What is a Cartel | Types of Cartels

What is a Cartel?

A cartel is a form of combination in which independent business firms in an industry agree to regulate their output, to fix sales quotas and to control sales contracts and prices.

A cartel is a voluntary association formed with the objective of eliminating competition and to secure monopoly in the market. To achieve their objective, various restrictive measures are imposed by them. In this arrangement several business units dealing in the same line of business agree to pool the output with the cartel. The cartel will sell the output and distribute profits in a per-determined basis. Germany is the birth place of cartels.

In a cartel, the manufacturers and dealers fix prices, restrict output, pool the output and also establish a common agency through which the output is sold.

Types of Cartels

Von Beckereth has classified cartels into the following types:

1. Quota fixing cartels: The objective of these cartels is to restrict supply. To achieve this objective they seek to limit production, by fixing production quotas for each member. No member can produce more than the quota allotted to him.

2.  Price firing cartels: These cartels regulate prices by restricting output. Minimum prices are fixed for products. No member can sell products at a price lesser than the minimum price.

3. Term fixing cartels: Terms of trade are fixed by the cartels. Members have to adhere to the terms of trade fixed by the cartel.
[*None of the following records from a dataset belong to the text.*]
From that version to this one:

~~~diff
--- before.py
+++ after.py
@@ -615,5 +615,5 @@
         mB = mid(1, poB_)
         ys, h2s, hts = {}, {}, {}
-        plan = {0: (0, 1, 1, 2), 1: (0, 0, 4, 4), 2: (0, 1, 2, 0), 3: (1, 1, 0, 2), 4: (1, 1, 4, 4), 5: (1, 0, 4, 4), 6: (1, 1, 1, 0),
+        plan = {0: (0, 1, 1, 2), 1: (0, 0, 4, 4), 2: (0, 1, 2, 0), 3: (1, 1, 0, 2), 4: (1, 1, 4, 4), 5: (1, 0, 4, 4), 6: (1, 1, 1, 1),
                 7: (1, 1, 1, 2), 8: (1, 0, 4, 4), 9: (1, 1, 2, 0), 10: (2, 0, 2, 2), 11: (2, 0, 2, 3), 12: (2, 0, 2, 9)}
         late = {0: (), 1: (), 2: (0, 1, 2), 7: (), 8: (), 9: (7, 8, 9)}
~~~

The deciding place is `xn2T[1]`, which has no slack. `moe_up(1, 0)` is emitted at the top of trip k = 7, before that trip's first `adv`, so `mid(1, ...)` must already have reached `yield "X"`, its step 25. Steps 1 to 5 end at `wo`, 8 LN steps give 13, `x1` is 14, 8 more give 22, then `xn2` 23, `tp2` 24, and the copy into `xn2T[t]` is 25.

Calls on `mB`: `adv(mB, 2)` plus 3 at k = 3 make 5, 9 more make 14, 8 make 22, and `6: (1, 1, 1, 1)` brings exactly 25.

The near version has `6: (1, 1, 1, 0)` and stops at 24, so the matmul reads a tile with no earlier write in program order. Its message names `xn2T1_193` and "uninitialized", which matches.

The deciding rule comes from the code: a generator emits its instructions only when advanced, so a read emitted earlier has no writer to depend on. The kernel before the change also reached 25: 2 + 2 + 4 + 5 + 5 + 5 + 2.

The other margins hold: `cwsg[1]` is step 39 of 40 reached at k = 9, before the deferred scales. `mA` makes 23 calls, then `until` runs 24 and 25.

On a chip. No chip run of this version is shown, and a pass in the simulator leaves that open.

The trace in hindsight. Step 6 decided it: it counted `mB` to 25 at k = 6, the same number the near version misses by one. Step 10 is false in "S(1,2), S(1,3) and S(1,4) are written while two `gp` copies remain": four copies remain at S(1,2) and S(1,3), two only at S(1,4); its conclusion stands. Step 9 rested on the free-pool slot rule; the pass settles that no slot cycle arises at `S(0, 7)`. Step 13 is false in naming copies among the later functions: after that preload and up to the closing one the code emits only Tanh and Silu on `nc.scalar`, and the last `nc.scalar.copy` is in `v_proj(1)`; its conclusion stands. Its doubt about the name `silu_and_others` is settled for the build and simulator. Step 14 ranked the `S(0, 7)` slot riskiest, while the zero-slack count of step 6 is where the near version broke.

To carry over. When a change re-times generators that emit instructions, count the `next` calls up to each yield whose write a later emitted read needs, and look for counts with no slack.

Terms of trade may relate to time of delivery, place of delivery, mode of delivery, payment terms, credit period, insurance, packing, interest charges on balance pavement etc.,

4. Customer assigning cartels: They are formed to assure a certain volume of sales to each member. They are similar to market pools. The entire market is divided among the members and a specific number or type of customers is assigned to each member. The member unit should sell its products only to those customers which have been allotted to it.

5. Zonal cartels:  They are similar in nature to territorial pools, They are formed to assure certain volume of sales to each member. The total market is divided territory wise and members are given the right to deal in specified territories. For e.g., the entire Indian market can be divided into North, South, East and Western zones and each zone allotted to a certain member.

6. Super cartels: They are formed on an international basis. These refer to agreements between cartels of one country with the cartels of the other countries.

7. Syndicates: In a syndicate, member units enter into an agreement to form a joint selling agency. Member units sell their products to the syndicate at a price known as accounting price. The accounting price would cover the cost of production and also includes profit margins.

The syndicate studies the market structure of individual markets and sells at the highest possible price in each market. The prices charged by the syndicate would therefore be different in different markets. Prices charged by the syndicate are more than the accounting price and profits are earned. The profits earned are shared among members. Profit ratios are generally based on the output given to the syndicate by different members.